4. You are NOT alone: Parenting in general can at times be a lonely, lonely road. Parenting a child with special needs can feel even more isolating. That said the reality is that there are many, many parents who are looking for you just as you are looking for them. Find your tribe. Don’t be afraid to start talking to a parent sitting next to you in a waiting room at the Developmental Pediatrician’s office or at Speech Therapy. Talk to your child’s school about starting a monthly parent support group for parents of kids with IEPs. You need people in your life that can get it.
5. You. Are. Enough: There will very likely be days when you start to doubt yourself and your ability to parent this very special child. When you wonder how you’ll get through the next IEP meeting or the next month of ABA or the next day of feeding tubes. Days when you may be ready to rip your ears off from the repeated self-stimming yelps or flapping; days you wonder if your voice will stay strong when you tell your child with ADHD for the hundredth time to get dressed for school. There may be a night when you cry yourself to sleep after your child physically attacked her brother and you thought for just a moment you wouldn’t have the physical (or mental) strength to stop her. These days happen. They may happen to you. They may happen to your best friend. They are real life and hard to deal with. There will be times and situations that are hard to parent through and find your way through. It would be a feat of wonder to not feel sad or weak or scared at times; but also know that although it may feel like these times may never end, they will. You are enough. Your child will be okay because you are their parent. You are enough. There is no such thing as “best” or “perfect.” Those are fiction. You are enough. Your love and perseverance and refusal to give up is enough.

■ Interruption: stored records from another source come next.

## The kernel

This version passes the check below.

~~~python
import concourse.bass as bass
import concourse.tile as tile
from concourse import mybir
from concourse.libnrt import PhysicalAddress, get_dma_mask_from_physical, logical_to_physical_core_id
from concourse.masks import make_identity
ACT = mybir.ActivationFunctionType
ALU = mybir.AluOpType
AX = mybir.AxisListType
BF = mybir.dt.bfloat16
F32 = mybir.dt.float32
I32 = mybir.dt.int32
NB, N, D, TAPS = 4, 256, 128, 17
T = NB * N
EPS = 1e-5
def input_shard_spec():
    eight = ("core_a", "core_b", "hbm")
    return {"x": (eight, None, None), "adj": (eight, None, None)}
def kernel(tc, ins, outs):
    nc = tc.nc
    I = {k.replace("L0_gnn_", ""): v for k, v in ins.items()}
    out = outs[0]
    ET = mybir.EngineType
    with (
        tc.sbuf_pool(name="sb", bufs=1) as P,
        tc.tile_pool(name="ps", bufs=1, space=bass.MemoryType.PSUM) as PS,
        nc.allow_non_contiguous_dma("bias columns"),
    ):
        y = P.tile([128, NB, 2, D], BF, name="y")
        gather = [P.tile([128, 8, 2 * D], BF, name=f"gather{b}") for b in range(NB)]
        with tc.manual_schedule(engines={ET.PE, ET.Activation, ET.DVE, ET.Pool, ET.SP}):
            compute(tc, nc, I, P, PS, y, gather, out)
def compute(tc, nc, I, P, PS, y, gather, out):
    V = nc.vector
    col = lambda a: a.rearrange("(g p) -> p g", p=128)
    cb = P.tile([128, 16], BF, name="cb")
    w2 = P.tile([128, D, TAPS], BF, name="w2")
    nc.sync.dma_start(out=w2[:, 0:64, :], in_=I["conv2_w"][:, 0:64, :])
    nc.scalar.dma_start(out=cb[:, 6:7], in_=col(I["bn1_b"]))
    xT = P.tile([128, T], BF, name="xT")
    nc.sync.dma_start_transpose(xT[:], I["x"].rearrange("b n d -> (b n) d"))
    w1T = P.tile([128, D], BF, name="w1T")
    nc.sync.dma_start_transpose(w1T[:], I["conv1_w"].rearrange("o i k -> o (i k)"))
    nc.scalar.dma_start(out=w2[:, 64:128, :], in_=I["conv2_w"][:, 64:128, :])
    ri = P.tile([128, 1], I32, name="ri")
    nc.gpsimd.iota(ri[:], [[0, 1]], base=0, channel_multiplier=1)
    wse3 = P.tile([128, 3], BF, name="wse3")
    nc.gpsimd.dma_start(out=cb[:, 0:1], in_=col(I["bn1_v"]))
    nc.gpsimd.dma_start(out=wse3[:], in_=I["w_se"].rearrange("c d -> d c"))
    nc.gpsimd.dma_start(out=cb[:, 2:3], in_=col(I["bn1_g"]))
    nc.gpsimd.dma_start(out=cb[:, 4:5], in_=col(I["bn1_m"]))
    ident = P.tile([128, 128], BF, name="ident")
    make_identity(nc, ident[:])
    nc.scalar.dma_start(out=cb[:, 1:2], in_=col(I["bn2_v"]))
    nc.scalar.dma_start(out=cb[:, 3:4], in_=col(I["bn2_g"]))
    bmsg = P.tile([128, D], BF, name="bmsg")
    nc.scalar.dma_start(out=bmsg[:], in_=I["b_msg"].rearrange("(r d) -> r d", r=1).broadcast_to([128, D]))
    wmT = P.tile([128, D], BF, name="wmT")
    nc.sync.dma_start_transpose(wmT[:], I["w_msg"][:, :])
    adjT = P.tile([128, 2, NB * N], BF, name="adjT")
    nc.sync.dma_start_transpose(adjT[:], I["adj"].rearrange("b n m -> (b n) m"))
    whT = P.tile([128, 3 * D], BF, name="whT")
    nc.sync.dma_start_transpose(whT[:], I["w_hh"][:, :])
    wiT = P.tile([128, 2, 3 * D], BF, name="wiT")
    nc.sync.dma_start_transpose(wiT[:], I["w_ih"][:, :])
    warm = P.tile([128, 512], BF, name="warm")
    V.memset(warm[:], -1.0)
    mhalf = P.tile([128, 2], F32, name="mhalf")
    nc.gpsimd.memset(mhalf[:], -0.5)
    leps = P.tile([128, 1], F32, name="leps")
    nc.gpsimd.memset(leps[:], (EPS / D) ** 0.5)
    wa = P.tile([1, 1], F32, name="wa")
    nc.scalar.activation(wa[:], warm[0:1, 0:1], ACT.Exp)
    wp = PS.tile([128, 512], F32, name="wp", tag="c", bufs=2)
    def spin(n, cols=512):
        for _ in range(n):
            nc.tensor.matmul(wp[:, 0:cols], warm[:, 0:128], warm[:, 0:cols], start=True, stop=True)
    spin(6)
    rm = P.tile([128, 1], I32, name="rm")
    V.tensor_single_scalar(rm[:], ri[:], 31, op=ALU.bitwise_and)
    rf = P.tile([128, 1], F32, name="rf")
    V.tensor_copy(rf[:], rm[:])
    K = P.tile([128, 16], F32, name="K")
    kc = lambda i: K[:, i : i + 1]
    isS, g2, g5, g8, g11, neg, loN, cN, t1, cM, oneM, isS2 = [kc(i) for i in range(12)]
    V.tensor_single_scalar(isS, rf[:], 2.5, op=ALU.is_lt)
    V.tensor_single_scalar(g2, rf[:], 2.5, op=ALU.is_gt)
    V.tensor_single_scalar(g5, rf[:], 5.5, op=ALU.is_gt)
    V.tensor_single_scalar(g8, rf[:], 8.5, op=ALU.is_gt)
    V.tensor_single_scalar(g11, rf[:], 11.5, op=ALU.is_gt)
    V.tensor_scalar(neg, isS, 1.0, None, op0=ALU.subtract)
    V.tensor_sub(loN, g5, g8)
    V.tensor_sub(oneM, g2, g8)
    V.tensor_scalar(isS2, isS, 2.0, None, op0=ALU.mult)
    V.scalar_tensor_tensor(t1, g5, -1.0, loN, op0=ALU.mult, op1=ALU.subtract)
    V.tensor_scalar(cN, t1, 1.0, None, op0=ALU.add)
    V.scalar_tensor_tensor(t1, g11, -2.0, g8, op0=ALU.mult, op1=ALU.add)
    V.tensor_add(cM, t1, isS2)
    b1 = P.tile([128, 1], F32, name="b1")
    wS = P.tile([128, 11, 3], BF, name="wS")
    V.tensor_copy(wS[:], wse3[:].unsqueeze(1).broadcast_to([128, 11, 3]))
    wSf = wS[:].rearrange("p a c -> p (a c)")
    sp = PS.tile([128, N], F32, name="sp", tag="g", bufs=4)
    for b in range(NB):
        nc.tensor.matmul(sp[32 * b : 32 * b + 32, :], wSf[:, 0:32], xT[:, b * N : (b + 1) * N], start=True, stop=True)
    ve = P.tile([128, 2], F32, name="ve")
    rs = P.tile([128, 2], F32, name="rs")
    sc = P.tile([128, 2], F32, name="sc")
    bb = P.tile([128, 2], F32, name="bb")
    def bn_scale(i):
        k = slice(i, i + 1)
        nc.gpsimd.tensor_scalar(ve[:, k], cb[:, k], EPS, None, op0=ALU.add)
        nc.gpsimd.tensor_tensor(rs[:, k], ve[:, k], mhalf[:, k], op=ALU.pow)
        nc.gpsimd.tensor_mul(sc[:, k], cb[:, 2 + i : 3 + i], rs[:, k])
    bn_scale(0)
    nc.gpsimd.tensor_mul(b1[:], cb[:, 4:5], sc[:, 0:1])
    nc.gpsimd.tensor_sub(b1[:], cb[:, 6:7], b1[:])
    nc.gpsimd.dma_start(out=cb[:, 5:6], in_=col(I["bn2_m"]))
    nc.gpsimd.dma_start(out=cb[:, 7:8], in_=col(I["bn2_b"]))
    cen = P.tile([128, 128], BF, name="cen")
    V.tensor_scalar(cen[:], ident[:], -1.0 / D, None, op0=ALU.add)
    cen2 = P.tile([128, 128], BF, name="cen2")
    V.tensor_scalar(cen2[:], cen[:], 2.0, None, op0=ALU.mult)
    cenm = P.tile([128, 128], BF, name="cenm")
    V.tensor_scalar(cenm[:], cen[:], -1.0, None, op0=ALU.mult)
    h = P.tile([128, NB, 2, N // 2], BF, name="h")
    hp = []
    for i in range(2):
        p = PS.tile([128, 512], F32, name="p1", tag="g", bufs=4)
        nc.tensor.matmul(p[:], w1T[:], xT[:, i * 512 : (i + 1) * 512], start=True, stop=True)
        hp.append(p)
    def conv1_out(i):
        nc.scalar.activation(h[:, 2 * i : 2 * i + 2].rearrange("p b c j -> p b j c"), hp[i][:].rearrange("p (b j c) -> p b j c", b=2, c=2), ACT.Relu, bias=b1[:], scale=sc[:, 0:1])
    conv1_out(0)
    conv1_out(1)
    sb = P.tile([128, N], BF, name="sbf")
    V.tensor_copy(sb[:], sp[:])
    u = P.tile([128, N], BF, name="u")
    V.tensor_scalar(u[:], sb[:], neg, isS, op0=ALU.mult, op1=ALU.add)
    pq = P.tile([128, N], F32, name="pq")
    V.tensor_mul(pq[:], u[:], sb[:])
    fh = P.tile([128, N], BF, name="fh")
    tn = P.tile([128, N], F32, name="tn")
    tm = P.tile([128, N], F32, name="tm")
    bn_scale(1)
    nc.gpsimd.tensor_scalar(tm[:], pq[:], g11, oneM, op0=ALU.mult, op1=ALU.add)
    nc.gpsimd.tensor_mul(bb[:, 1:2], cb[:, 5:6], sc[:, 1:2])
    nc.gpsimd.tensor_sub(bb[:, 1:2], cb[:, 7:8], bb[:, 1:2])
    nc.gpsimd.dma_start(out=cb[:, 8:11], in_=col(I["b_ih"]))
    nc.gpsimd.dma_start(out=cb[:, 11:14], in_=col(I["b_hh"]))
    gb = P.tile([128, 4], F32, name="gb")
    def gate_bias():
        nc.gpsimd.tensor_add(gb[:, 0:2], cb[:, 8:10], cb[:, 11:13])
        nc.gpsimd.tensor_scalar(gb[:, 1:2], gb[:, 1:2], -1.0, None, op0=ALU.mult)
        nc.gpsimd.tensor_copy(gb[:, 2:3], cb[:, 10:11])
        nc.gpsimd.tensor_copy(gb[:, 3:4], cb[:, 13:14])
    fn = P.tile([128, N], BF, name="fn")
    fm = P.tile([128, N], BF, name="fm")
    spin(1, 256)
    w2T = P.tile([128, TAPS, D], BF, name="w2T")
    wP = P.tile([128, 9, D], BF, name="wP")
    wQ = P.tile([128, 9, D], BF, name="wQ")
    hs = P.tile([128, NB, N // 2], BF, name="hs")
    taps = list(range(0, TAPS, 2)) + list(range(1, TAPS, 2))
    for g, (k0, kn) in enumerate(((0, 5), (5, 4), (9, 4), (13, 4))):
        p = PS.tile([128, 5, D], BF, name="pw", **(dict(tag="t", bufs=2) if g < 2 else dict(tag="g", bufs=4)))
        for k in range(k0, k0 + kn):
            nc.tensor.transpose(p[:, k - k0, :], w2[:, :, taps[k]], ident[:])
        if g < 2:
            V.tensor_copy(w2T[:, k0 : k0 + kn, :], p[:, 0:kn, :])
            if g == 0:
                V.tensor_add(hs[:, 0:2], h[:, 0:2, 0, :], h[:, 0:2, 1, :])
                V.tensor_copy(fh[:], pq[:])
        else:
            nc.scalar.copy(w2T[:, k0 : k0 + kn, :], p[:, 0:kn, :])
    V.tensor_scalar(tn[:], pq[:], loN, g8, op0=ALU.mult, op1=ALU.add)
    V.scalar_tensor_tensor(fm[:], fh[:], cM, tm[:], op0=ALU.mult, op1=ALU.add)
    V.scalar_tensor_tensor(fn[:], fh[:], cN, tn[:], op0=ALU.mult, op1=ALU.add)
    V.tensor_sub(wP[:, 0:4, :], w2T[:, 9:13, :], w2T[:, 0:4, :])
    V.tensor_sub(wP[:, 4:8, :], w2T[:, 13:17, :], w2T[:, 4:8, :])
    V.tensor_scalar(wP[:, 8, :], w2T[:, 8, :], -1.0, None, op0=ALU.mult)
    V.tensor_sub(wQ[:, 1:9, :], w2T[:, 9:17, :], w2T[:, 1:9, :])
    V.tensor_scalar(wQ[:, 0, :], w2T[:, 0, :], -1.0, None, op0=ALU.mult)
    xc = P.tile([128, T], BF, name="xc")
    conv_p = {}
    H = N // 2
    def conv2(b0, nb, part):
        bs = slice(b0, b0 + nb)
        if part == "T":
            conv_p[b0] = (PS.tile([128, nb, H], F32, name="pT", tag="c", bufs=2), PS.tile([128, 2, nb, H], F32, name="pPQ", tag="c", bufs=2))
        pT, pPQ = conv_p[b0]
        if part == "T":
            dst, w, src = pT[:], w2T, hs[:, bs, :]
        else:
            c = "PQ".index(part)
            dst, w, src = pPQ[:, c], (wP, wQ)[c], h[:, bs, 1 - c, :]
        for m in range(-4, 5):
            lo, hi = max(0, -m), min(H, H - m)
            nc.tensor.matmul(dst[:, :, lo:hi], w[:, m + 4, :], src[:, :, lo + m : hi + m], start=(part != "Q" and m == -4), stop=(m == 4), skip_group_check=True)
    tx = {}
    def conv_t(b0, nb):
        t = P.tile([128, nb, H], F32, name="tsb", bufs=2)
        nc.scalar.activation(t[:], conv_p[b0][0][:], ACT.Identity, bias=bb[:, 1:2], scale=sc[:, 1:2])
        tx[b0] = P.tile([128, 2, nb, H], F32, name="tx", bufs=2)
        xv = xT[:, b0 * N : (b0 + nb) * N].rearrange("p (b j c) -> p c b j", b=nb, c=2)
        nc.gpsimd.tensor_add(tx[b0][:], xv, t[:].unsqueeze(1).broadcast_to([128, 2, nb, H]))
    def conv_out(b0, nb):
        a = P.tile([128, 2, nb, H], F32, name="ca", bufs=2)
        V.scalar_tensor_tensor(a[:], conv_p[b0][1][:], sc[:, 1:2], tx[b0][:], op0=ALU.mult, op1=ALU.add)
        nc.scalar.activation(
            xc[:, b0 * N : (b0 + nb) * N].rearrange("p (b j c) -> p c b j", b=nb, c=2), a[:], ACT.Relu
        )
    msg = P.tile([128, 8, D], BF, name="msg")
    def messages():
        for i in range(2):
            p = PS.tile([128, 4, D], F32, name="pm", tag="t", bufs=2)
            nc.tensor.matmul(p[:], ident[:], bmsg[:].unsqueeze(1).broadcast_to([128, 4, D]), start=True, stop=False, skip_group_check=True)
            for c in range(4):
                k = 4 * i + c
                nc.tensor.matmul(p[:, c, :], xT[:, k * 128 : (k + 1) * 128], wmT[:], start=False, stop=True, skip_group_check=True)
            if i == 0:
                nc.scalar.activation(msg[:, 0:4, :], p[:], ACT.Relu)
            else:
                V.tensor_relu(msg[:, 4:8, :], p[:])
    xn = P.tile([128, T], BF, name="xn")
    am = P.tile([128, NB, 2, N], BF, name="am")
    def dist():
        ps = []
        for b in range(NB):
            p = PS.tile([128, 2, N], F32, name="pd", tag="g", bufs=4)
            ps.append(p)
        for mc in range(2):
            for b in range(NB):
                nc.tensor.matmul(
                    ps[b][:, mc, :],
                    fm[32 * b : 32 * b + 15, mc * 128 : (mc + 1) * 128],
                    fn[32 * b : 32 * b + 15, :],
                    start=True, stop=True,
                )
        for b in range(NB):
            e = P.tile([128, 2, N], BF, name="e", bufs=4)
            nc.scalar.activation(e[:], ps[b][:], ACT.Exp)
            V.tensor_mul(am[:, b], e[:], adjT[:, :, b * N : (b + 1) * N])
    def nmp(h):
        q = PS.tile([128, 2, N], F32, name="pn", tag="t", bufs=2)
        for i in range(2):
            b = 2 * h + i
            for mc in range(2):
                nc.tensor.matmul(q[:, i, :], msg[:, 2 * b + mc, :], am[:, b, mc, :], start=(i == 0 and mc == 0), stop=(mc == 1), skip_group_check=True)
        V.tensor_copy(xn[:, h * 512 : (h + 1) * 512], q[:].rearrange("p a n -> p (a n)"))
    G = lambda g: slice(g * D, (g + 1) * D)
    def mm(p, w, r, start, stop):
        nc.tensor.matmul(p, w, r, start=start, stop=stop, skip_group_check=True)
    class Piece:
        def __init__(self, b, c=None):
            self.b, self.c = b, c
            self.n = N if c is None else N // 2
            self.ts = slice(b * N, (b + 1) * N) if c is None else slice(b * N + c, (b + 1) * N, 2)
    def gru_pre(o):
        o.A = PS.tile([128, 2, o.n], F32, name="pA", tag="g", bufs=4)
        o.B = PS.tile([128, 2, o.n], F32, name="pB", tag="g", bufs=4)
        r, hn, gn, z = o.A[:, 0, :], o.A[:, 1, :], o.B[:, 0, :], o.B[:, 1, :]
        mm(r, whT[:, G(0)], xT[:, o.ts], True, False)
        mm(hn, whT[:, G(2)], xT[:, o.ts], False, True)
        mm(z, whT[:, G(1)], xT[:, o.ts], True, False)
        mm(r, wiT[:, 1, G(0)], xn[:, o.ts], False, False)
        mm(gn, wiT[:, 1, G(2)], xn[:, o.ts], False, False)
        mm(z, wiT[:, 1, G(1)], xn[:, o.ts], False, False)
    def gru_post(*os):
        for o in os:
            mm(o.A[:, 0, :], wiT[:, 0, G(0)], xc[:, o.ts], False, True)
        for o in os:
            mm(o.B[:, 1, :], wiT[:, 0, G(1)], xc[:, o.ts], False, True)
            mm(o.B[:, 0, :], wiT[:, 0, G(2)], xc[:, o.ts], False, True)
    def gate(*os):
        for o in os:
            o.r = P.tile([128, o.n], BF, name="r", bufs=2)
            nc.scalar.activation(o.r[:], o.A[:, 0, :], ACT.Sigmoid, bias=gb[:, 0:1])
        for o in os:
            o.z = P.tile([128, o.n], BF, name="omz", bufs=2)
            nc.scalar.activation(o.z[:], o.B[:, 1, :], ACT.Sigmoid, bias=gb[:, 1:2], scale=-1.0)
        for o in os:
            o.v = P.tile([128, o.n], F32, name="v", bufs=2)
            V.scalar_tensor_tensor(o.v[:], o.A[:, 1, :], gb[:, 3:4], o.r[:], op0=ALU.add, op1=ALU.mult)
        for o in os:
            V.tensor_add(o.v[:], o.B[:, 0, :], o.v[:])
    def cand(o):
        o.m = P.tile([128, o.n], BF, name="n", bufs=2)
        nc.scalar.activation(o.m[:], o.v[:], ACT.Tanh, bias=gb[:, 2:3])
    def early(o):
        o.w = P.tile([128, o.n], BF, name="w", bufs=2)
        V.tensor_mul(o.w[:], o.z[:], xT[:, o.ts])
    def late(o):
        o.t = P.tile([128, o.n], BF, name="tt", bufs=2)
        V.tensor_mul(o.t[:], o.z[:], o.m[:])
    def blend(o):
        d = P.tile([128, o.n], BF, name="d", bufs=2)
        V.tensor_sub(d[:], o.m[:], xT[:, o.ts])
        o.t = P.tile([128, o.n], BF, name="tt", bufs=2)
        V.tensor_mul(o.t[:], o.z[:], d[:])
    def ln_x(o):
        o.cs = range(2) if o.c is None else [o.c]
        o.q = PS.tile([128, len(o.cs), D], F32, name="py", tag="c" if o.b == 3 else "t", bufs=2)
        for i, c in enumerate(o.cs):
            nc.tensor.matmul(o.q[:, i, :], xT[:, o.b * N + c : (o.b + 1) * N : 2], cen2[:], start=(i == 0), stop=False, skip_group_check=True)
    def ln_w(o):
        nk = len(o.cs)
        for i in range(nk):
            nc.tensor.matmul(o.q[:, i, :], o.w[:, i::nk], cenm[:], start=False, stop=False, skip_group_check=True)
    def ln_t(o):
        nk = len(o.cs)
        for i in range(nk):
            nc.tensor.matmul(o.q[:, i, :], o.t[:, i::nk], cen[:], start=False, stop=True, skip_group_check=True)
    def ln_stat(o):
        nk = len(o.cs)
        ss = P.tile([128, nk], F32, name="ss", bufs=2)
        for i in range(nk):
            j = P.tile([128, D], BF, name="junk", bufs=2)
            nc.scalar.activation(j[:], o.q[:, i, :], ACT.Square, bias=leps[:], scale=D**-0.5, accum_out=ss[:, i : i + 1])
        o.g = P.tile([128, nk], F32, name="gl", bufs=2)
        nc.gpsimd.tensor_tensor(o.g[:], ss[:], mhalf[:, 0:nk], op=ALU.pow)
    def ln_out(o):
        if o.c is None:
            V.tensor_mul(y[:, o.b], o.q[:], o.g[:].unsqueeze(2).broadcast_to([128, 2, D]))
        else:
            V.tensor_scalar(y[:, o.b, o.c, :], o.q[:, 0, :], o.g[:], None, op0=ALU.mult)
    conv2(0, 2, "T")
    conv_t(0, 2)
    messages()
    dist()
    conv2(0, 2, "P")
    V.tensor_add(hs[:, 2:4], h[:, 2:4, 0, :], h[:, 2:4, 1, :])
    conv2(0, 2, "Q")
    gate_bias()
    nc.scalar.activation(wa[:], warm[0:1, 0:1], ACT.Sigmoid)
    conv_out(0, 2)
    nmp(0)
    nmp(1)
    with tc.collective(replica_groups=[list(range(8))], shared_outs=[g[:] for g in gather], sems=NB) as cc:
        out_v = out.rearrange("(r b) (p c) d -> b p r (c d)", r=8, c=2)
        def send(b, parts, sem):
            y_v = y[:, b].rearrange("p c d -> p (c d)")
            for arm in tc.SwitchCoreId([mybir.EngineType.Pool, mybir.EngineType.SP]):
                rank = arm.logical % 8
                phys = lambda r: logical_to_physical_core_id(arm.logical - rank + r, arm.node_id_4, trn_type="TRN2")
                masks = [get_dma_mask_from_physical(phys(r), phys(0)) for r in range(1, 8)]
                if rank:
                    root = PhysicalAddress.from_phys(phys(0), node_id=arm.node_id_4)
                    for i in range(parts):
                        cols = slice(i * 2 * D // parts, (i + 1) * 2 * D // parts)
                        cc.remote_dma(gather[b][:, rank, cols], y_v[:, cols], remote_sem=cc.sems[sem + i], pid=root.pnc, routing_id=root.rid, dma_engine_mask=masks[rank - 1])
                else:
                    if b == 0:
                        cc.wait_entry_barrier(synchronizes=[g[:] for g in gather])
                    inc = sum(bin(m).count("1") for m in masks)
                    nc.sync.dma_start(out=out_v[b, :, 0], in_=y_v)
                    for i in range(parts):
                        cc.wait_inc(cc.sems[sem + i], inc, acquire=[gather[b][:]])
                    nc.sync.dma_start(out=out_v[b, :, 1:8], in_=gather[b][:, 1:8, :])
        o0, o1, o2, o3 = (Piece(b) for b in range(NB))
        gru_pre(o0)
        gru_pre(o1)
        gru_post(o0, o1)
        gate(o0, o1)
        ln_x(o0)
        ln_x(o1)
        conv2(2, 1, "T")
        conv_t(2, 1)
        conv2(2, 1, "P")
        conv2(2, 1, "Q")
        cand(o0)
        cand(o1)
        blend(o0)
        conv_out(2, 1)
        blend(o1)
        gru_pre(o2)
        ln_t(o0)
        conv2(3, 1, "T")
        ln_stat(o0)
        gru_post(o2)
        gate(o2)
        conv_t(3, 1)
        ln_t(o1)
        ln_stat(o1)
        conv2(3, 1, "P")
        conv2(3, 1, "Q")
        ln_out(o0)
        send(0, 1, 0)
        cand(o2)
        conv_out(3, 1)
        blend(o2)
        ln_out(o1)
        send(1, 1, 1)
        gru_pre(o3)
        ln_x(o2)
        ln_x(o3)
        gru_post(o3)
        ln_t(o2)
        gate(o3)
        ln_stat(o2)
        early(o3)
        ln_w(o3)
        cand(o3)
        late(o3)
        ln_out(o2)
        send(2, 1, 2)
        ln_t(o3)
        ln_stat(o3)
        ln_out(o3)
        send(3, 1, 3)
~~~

Your family will have some rough days (maybe even weeks or months), but you will also have amazing days (and weeks and months). Be kind to yourself. Forgive yourself for doubting your own strength and tenacity. Ask for help when you need it and know that in doing so you prove just how amazing a parent you are.
The truth is this is a short list, but what is also true is that parenting is hard no matter what your child is like or needs. In a lot of ways parenting is the hardest thing most of us will ever do. It tests you and your relationships and your beliefs. But it also teaches you and gives you purpose and can focus you. If your child has special needs know that you can and will manage all that life throws at you and your child. You will find your way and when you’re lost there are so many people around you ready to give you a map, a hand and a hug (you decide what you need and in what order).